Um, there are some racial issues but it's not all the time. I'd say like 30 or 20% of Japanese are really interested in knowing me but the majority are kind of too scared of me. They think of you more like an alien or even like a betrayer. And I think in that sense I got treated worse than a regular foreigner. One could easily say 'Oh that person's foreign so they won't understand' but with me, because they know I'm Japanese. they expect a lot from me and if I can't speak it properly, like even my own family even my cousin, they completely shut me out. They will say stuff in front of me like 'Oh why are you talking to her she doesn't understand a thing. Stop talking to her'. 

And they don't want to adapt to you. But I also think it depends on the people. In Tokyo, it's a bit different. Tokyo is much "in the bubble" and I never had a problem when I was on holiday here because I came with my family friends, but I think meeting people who are Japanese, like, they have no interest. And because I'm Japanese they're like 'wait... you're Japanese but you don't know it? What a joke'. And I get that vibe so I'm not comfortable meeting Japanese people sometimes because I feel like I have to prove myself. I do feel that pressure of being Japanese and not meeting their standards and I'm cracking under it already so I want to go home.

Q: Do think you'll ever feel like you truly belong?

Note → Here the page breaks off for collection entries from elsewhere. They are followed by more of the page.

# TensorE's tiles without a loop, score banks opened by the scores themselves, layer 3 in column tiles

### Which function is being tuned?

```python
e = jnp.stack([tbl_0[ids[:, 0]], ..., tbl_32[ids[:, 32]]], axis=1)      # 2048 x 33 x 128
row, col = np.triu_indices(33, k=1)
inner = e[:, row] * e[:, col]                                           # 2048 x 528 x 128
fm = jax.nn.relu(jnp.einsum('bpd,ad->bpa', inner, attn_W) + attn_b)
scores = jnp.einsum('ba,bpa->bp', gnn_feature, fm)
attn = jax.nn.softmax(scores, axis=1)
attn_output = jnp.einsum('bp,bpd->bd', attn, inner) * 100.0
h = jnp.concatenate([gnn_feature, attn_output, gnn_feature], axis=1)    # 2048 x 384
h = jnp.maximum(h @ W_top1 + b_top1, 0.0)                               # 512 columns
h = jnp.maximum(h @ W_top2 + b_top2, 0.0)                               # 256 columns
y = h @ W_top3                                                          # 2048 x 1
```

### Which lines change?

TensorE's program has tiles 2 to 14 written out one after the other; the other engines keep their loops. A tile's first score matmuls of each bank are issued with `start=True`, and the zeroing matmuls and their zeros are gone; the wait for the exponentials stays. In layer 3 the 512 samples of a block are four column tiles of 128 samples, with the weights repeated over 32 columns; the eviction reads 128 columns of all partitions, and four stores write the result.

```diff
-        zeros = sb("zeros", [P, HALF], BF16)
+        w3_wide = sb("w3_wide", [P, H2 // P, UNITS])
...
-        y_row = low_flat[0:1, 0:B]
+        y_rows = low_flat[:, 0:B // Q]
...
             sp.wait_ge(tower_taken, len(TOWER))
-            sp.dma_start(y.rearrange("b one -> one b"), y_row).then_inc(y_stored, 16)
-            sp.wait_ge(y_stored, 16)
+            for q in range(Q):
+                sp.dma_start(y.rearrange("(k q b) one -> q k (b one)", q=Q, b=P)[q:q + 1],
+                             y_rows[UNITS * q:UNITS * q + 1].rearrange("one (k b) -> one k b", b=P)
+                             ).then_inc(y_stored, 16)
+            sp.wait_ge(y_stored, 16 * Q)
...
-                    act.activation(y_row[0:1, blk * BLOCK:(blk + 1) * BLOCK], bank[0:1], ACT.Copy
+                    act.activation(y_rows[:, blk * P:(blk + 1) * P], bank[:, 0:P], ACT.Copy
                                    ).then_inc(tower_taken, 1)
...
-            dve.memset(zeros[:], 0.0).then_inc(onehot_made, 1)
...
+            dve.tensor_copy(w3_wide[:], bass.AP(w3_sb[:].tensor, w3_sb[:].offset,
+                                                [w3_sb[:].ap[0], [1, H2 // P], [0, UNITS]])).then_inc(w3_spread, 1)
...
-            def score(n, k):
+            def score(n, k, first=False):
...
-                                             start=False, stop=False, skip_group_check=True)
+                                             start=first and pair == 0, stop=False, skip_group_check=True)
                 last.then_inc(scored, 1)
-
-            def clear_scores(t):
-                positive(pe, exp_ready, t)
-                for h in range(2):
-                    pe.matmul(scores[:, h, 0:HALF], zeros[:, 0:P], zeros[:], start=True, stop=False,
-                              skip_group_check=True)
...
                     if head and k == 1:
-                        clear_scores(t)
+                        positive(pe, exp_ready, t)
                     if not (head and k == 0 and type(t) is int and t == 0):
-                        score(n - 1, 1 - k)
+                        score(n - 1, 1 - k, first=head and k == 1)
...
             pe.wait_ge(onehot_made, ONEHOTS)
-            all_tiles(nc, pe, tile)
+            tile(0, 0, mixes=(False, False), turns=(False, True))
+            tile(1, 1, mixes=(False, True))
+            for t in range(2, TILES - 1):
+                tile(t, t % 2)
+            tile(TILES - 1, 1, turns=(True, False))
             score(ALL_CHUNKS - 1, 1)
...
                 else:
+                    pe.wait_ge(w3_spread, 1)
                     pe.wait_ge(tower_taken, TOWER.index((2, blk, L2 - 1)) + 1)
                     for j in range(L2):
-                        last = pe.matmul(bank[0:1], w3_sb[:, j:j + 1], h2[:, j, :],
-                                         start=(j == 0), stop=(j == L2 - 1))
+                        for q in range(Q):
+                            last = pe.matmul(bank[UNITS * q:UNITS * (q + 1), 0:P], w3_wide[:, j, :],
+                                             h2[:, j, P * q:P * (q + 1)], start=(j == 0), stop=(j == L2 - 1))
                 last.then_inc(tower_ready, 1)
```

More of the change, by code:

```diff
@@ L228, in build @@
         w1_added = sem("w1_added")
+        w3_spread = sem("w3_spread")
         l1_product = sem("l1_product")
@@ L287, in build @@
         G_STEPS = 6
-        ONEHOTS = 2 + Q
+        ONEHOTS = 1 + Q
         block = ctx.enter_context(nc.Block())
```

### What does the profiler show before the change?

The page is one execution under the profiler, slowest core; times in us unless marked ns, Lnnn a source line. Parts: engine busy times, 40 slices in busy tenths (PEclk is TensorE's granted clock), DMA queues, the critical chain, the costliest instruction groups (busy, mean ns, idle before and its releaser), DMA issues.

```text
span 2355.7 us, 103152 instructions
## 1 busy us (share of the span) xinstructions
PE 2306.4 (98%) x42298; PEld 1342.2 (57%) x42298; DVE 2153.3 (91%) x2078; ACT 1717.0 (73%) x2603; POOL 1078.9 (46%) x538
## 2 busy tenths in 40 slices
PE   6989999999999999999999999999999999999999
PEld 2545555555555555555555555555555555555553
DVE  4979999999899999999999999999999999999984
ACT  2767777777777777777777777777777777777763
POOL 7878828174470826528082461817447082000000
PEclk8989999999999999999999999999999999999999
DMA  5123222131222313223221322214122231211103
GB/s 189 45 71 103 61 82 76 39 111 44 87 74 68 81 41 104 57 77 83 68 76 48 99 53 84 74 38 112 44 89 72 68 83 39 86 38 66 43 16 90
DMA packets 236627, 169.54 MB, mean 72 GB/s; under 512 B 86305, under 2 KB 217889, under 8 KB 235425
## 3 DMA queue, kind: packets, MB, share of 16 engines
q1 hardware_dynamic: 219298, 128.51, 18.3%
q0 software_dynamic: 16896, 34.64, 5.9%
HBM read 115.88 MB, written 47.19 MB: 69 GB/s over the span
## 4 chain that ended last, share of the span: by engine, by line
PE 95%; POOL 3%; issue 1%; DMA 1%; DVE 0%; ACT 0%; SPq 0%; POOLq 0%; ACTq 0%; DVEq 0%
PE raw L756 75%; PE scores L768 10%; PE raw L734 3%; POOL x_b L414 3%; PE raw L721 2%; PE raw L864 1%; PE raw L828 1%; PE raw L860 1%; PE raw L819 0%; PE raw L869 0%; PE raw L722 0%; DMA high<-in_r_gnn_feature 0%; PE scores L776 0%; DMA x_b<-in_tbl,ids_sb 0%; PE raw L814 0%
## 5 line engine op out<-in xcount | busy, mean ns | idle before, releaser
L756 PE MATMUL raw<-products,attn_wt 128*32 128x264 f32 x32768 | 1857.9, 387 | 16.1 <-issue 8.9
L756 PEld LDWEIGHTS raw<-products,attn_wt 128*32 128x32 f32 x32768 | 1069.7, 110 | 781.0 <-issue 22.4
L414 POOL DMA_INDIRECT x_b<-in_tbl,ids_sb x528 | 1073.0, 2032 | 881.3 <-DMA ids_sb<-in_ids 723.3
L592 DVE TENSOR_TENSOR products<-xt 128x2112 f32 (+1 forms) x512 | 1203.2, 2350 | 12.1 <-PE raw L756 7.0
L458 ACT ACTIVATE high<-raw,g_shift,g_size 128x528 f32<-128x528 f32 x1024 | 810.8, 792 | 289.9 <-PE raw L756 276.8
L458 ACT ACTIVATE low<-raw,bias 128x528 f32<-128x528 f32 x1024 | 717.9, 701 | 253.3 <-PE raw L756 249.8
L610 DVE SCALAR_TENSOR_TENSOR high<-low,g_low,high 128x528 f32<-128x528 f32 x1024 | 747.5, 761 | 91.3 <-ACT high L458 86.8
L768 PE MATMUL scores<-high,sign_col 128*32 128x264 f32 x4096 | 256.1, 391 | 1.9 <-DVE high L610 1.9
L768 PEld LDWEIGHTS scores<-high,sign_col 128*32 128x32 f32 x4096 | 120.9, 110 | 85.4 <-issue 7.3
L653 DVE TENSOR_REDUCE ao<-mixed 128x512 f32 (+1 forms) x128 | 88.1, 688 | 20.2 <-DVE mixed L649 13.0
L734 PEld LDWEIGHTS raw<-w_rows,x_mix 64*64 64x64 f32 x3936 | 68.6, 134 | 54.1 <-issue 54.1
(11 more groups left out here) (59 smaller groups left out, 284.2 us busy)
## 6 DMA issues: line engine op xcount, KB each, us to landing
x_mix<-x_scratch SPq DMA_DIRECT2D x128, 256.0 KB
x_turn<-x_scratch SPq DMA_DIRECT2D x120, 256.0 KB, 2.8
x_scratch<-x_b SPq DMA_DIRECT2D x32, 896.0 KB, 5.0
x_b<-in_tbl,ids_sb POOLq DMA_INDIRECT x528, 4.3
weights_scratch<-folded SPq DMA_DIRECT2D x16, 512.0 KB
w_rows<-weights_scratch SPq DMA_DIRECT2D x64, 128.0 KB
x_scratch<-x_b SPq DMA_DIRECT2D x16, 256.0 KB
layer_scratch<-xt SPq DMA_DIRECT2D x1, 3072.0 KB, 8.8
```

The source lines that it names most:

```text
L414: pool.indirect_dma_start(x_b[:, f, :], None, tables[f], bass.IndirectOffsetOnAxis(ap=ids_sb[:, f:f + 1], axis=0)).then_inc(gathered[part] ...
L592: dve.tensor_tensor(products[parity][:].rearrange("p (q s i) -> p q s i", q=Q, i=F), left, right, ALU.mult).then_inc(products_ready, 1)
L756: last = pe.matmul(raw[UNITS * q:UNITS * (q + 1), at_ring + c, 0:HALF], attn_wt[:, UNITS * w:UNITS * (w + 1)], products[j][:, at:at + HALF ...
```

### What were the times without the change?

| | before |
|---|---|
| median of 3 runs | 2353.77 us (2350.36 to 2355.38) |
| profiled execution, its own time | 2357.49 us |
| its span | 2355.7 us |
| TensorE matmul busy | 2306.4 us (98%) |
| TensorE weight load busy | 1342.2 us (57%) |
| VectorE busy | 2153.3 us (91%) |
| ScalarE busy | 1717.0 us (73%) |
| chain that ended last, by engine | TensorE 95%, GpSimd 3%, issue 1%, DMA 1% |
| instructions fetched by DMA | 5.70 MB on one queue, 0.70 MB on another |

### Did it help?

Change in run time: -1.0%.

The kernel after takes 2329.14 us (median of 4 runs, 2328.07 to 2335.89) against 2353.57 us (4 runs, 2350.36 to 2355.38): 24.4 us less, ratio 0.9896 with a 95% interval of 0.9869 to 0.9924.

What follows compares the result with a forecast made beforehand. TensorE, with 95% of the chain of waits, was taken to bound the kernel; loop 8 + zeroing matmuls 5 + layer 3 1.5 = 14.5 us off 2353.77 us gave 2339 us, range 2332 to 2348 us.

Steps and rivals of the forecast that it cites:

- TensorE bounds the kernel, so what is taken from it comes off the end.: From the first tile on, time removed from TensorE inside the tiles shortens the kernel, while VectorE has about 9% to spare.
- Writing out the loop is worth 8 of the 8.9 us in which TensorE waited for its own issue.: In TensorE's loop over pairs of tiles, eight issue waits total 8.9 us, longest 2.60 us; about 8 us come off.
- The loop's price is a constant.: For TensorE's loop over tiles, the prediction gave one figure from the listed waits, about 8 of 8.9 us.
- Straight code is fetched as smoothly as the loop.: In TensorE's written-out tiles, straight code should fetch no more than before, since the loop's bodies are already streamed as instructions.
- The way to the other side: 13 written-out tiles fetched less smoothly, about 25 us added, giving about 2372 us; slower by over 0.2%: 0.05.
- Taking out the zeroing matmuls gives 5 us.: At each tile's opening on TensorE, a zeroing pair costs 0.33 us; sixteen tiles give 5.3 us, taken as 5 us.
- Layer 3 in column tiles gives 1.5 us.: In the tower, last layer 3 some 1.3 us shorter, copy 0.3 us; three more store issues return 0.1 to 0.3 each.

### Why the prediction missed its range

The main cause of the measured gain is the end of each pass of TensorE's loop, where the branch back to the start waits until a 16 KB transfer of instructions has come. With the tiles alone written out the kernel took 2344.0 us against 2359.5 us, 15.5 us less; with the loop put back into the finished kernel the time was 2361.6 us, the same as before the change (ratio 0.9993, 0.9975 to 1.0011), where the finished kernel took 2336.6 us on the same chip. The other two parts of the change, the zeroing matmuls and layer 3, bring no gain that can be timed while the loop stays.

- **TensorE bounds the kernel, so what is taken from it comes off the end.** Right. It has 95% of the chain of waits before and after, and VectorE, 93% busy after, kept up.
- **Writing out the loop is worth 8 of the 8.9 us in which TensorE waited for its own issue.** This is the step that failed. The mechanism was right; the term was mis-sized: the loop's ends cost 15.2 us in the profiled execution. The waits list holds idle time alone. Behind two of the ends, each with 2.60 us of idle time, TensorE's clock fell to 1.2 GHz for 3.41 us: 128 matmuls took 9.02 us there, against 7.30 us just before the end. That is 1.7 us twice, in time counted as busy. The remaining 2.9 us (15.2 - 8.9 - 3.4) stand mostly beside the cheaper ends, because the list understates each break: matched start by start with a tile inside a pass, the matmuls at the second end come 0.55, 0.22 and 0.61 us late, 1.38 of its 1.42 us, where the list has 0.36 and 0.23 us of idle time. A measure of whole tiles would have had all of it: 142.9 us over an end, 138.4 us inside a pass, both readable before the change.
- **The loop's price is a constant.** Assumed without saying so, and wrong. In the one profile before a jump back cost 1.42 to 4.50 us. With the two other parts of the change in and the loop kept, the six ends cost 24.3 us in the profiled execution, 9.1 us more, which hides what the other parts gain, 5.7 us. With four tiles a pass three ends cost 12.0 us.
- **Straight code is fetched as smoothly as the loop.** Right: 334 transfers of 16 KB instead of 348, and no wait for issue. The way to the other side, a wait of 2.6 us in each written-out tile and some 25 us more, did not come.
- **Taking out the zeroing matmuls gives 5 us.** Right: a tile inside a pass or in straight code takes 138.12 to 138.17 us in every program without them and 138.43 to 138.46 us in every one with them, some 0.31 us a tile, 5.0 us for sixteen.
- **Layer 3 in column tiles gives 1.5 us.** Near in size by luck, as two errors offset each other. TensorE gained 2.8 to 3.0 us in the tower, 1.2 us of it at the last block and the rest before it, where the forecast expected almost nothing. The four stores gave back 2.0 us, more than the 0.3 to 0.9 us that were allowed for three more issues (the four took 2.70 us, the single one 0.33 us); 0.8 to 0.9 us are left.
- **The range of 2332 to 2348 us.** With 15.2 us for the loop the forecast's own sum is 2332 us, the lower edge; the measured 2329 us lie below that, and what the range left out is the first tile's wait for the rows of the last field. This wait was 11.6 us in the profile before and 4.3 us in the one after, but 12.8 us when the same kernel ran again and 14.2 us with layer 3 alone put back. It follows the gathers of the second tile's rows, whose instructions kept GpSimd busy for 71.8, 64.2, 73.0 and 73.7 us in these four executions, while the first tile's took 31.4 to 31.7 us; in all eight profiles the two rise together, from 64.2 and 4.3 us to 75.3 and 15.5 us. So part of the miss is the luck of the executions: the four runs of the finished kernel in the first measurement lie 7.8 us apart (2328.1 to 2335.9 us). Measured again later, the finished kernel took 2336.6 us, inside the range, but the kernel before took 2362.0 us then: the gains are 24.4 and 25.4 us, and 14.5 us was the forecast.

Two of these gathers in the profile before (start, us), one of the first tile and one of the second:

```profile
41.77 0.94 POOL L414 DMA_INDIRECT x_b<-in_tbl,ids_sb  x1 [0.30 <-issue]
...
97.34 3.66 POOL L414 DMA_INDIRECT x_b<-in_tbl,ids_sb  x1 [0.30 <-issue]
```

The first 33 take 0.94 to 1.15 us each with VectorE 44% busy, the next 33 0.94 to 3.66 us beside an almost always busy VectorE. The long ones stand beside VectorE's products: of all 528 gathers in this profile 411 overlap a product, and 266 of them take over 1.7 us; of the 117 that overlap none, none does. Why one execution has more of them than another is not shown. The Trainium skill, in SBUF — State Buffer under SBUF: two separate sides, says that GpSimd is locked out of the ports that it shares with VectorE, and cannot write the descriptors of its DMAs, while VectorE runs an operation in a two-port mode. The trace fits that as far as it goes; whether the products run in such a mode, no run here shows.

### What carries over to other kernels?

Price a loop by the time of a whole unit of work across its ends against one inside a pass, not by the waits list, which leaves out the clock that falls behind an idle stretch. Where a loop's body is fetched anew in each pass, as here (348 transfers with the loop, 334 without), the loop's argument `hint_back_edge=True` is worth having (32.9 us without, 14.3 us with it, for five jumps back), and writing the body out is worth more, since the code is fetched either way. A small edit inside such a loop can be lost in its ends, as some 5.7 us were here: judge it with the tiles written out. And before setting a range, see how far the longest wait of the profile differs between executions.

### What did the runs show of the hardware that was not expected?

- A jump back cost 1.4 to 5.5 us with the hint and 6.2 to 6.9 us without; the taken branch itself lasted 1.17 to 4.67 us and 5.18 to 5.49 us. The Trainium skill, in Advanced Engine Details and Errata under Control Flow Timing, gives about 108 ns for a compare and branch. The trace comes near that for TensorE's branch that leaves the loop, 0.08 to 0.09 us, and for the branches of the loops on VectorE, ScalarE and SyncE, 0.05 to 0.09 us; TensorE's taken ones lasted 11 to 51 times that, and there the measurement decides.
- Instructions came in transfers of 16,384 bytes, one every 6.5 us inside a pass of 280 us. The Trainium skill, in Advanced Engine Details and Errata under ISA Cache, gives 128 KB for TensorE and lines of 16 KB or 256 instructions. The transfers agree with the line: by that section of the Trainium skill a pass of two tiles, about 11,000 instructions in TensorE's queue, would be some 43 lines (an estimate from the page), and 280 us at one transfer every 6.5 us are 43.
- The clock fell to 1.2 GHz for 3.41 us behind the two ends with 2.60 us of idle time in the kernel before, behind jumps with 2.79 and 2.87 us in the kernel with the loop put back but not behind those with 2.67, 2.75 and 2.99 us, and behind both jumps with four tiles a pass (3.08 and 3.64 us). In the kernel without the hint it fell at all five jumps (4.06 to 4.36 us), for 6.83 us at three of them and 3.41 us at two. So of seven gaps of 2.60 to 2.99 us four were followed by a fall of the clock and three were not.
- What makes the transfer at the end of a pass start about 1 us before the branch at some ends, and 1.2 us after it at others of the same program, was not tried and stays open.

A: I think that really depends on my circumstances. If I make friends. If I'm in a good area. There's a lot of ifs. I think it could happen. I'm not saying all the doors are closed for Japan. I mean I'm closing the door for Tokyo for now. I'm a bit sad to say that the door is closed for Tokyo, you know, I don't want to say it's closed but I think it's pretty much closed... Because I am Western. My thinking as Western and I'm too scared to speak the language because of the judgment. I'm terrified. So I guess it's kind of closed unless something random happens and I come out of my shell but I really don't see that happening. It's all about my confidence and my linguistic ability. I wouldn't want to bring up a child in Japan.

Q: Why is that?

A: It's just too different. The personalities and senses of humor are different. I think Japanese are very disciplined but I was disciplined as well. The reality is if you're part Western you're never going to make close friends. There's a family I know and they're Japanese but they've lived all over the world and have a lot of cultural experience. They have a daughter who's very hyper and excited who made everyone laugh and I thought it was great but she didn't seem very Japanese. In Japan she sticks out like a sore thumb. She sticks out to Japanese people and they're more about being the same over here.

If you want your child to be independent and strong I personally don't think that Japan is the place. It's kind of hard to word this, but my mom didn't want me to grow up in Japan either. She didn't want me to be so inhibited. She wanted me to be informed about the culture but she didn't want it to affect my personality, she wanted me to be confident and open.

When I younger, I was always fascinated with knowing I was Japanese. Growing up I thought I was more Japanese than English, so I think how my kids are raised is going to depend on how much of the culture I introduce to them. Because coming here, I see how Western I really am. I didn't realize all the traits that I have that make me not fit in as much as I thought I would. I think my kids would have the same issues that I have being here. I feel like I don't belong anywhere. 

Q: What would you say is the biggest benefit of you coming to Japan?

A: Finding myself. I'm still finding myself but it happened quite quickly here. I've learned so much in my 4-5 months here and it's been a rollercoaster. I feel like I've gone out of the box a little bit with my learning by studying abroad. So I'm understanding a lot more about friendship and long distance relationships, I just feel like I've learned so much. I don't regret anything. I know my limits, and I've learned what I like and what I don't like. And I know when it's time to go home.